There are a few points I would like to raise regarding Raven's post. don't worry, its not an argumentative or humongous post
The reason the Power Architecture compatibility was chosen was simply because its a proven link to a current architecture, and supports multiple operating systems. Existing Power applications can apparently be run without modification on the Cell with the idea of making porting things across easier. To develop a completely new system could have taken 10 years (bare in mind the idea for the Cell CPU was conceived in around 2001 IIRC) and would have been even more of a shock to developers. At least this way programmers have a conventional platform they are familiar with to start from.
The SPEs are a little more clever than you give them credit for. They are dynamically configurable to provide support for content protection, have local memory, asynchronous coherent DMA, and a large unified register file to improve memory bandwidth. You mention that streaming is difficult to do, but it does do it well. The SPEs can be set up with serial or parallel pipelines to allow streams to go from one to another, each performing a task on it.
When you say its not a multicore processor it does have dual threaded, dual-issue PPE (Power Processor Element) with on-chip memory controller, and a controller for a configurable I/O interface, as well as the 8 SPEs. There is a high-bandwidth on-chip coherent bus and high bandwidth memory for power hungry applications and for interaction between the processor elements. The PPEs and SPEs can also share address space which has got to make things speedy. The whole design is 'short-wire' (no long wires) to limit communication delays every cycle. The core of the Cell interleaves instructions from two computational threads at the same time. This could be called a two-way multiprocessor with shared dataflow. It makes best use of issue slots for maximum efficiency and to reduce pipeline depth. To give an idea of speed, IBM state that simple arithmetic functions execute and forward their results in two cycles and double-precision floating-point instruction executes in ten cycles.

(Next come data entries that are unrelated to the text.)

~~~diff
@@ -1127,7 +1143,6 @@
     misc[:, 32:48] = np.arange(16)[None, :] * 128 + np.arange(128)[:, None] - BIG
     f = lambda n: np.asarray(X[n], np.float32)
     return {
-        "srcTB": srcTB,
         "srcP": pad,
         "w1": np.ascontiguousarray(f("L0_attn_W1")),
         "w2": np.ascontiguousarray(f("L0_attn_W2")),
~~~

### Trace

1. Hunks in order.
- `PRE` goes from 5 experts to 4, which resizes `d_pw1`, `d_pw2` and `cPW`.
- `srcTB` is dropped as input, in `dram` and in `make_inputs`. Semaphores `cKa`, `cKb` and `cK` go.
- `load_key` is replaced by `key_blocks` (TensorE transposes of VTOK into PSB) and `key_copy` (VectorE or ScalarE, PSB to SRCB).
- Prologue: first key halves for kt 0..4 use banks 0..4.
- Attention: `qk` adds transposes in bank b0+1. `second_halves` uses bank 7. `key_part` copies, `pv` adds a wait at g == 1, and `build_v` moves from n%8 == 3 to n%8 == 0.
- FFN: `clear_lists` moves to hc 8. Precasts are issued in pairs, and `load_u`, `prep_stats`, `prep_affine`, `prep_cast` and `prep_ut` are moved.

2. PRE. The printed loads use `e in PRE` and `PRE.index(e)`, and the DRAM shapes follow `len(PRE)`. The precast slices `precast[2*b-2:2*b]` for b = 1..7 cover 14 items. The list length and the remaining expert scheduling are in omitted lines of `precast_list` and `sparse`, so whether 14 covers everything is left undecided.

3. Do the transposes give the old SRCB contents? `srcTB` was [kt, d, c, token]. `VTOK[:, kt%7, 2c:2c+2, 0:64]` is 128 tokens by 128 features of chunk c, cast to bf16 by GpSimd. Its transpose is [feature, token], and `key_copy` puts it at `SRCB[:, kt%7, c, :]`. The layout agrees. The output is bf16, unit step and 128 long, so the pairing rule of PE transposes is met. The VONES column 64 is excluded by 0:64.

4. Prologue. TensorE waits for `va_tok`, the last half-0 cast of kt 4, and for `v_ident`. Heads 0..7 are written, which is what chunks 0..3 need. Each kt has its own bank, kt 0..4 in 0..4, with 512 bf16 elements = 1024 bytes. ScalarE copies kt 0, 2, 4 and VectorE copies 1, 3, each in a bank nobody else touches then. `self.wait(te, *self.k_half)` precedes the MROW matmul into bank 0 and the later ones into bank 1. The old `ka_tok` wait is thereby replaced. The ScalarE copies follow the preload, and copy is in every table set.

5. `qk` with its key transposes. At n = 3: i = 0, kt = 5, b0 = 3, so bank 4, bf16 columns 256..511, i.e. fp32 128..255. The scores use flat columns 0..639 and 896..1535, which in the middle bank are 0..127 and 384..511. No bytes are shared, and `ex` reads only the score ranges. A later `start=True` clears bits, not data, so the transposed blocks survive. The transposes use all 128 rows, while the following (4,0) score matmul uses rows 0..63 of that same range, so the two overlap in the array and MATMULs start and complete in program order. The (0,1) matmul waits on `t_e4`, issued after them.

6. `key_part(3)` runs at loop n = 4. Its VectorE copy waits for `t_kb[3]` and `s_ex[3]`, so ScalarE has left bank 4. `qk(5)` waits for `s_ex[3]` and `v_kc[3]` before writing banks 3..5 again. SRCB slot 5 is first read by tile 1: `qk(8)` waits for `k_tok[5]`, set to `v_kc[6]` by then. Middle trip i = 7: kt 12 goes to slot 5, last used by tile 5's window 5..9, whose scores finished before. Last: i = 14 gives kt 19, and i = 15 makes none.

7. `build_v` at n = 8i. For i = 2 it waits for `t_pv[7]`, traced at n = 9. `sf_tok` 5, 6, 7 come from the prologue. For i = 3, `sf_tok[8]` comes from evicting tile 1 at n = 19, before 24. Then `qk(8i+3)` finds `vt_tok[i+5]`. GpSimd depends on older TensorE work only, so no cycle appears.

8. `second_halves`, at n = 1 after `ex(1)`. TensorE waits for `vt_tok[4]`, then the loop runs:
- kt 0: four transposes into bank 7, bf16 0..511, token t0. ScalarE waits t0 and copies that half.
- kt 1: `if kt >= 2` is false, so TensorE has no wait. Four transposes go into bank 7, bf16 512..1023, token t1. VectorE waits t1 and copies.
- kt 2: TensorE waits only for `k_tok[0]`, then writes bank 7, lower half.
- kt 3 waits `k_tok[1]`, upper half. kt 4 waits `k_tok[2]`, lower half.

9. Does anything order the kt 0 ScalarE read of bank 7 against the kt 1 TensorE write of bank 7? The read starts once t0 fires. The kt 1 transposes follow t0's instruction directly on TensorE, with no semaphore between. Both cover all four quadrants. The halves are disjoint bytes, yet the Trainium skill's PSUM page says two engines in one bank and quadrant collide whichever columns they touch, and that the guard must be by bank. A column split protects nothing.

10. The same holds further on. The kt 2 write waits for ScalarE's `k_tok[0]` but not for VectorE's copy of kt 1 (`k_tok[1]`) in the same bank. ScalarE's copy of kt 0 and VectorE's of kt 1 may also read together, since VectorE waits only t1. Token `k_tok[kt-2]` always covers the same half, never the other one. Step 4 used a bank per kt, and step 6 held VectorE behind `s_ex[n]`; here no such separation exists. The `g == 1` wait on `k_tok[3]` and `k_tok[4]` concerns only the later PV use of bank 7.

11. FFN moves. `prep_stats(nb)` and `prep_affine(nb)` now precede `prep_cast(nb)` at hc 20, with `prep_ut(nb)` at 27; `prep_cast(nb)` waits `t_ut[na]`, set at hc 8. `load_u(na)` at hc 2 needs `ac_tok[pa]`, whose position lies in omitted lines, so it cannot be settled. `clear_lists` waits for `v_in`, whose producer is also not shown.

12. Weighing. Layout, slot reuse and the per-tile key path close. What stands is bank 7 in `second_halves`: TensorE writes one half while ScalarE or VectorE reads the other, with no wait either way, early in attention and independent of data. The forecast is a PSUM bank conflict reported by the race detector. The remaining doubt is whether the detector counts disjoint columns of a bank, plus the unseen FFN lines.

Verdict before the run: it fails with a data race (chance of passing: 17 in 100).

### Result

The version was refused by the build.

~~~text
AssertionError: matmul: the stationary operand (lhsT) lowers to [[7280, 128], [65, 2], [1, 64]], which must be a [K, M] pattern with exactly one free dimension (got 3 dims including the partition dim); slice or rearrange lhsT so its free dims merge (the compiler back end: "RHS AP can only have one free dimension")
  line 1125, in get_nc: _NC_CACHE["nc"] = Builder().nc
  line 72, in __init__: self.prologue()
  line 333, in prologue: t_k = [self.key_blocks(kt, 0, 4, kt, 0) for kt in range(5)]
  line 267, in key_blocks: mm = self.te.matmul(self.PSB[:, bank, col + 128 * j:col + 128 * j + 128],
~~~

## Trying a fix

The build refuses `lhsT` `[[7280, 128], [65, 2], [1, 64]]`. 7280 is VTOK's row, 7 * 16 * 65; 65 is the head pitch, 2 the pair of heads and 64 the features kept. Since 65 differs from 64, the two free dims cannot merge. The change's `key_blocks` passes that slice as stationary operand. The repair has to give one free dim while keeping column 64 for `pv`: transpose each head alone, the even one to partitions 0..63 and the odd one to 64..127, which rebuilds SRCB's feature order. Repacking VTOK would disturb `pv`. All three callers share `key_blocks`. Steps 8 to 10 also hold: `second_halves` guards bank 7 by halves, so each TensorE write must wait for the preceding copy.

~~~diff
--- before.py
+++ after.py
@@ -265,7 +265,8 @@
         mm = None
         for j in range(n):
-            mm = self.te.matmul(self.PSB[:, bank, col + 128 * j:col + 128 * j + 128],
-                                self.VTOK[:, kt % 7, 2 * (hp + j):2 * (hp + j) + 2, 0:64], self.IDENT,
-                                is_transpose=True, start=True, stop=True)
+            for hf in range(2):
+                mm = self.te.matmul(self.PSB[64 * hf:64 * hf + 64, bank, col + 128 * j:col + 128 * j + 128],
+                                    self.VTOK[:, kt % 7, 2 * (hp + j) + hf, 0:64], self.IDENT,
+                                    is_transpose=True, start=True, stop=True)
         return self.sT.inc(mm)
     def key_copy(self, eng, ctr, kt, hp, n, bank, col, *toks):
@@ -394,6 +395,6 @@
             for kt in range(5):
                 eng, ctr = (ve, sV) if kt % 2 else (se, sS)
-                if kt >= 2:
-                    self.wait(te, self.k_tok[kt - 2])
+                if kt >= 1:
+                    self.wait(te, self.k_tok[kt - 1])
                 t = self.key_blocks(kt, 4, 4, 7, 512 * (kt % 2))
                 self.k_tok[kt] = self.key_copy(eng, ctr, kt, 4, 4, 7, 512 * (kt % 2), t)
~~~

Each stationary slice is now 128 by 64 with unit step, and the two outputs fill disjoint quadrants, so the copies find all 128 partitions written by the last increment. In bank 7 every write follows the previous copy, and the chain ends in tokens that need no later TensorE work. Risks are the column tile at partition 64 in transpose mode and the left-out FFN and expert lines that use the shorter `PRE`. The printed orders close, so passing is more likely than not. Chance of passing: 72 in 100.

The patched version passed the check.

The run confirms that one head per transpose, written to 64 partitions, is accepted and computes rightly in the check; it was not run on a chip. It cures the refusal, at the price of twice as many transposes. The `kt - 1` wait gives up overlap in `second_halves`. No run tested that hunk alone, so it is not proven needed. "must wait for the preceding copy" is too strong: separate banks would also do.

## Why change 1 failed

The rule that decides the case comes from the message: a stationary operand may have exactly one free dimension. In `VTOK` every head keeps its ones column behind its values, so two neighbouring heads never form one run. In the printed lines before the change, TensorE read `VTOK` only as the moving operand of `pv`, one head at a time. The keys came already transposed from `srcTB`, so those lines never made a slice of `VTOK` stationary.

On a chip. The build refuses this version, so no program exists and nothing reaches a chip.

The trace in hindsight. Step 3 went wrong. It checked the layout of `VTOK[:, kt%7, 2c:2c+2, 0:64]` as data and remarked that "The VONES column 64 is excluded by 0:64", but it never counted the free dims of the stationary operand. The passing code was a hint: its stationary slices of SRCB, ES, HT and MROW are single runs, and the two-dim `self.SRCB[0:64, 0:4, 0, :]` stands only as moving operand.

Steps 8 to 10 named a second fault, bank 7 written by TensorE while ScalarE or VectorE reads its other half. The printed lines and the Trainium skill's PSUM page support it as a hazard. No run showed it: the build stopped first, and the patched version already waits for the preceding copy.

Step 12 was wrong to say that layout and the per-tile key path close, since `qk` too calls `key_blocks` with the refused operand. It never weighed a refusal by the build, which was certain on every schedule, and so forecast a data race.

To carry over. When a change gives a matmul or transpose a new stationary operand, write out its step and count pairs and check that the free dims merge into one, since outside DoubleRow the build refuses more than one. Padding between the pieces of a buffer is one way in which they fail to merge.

The Cell processor also has built-in support for virtualisation meaning you can actually have multiple operating systems running at the same time (like virtual PCs). A big part of the design brief also included CPU support for networking and communication. They have done this by making each of the SPEs capable of autonomously scheduling and receiving DMAs as well as interrupts so networking or user input can be acknowledged and dealt with immediately.
I am guessing that most developers for it are probably writing for the single threaded PPE - as with other systems because its the easiest to do (and most familiar). This could be why people say the power is not yet being fully utilised. The PPE in the Cell supports SIMD (Single-Instruction, Multiple-Data architecture) which has been shown to speed up multimedia applications (and gaming) and is also inside PC processors. Compilers to generate SIMD instructions are still maturing though. Once developers are familiar with developing for SIMD on the PPE they can then begin to move these instructions over to the SPEs which also support SIMD. That would really improve efficiency but may take a little while. Another hurdle for developers which can be used to greatly increase performance is the management of the local store memory. This has to be done by the programmer or using premade libraries. If this can be looked after by the compiler then it should make things much easier and faster.
You talk about memory being an issue too, but they have improved on other processors in the way that is utilised too to prevent the old 'memory wall' problem which would have an adverse affect on performance (i.e. there is a limit on memory so sometimes having more doesn't improve performance due to the overhead of managing it). The SPEs have another level of memory hierarchy beyond the registers of other processor architectures. This allows for a large number of memory transactions to be in flight simultaneously without requiring what they call 'deep speculation' that other processors use. Also, the new Rambus XDR DRAM memory delivers 12.8 GB/s per 32-bit memory channel, of which two are supported for a total bandwidth of 25.6 GB/s.
Your point that the word 'synergistic' is made up could also be applied to the word 'pentium'. That only existed since Intel made it up in 1993. 'Synergistic' does apply to something new so I think we can forgive STI for choosing a new name (however much it sounds like a 'buzzword'
)
For anyone interested, more info on the way the Cell works is described in the IBM paper entitled
Introduction to the Cell multiprocessor.
This post has ended up longer than I intended. Sorry if I bored anyone.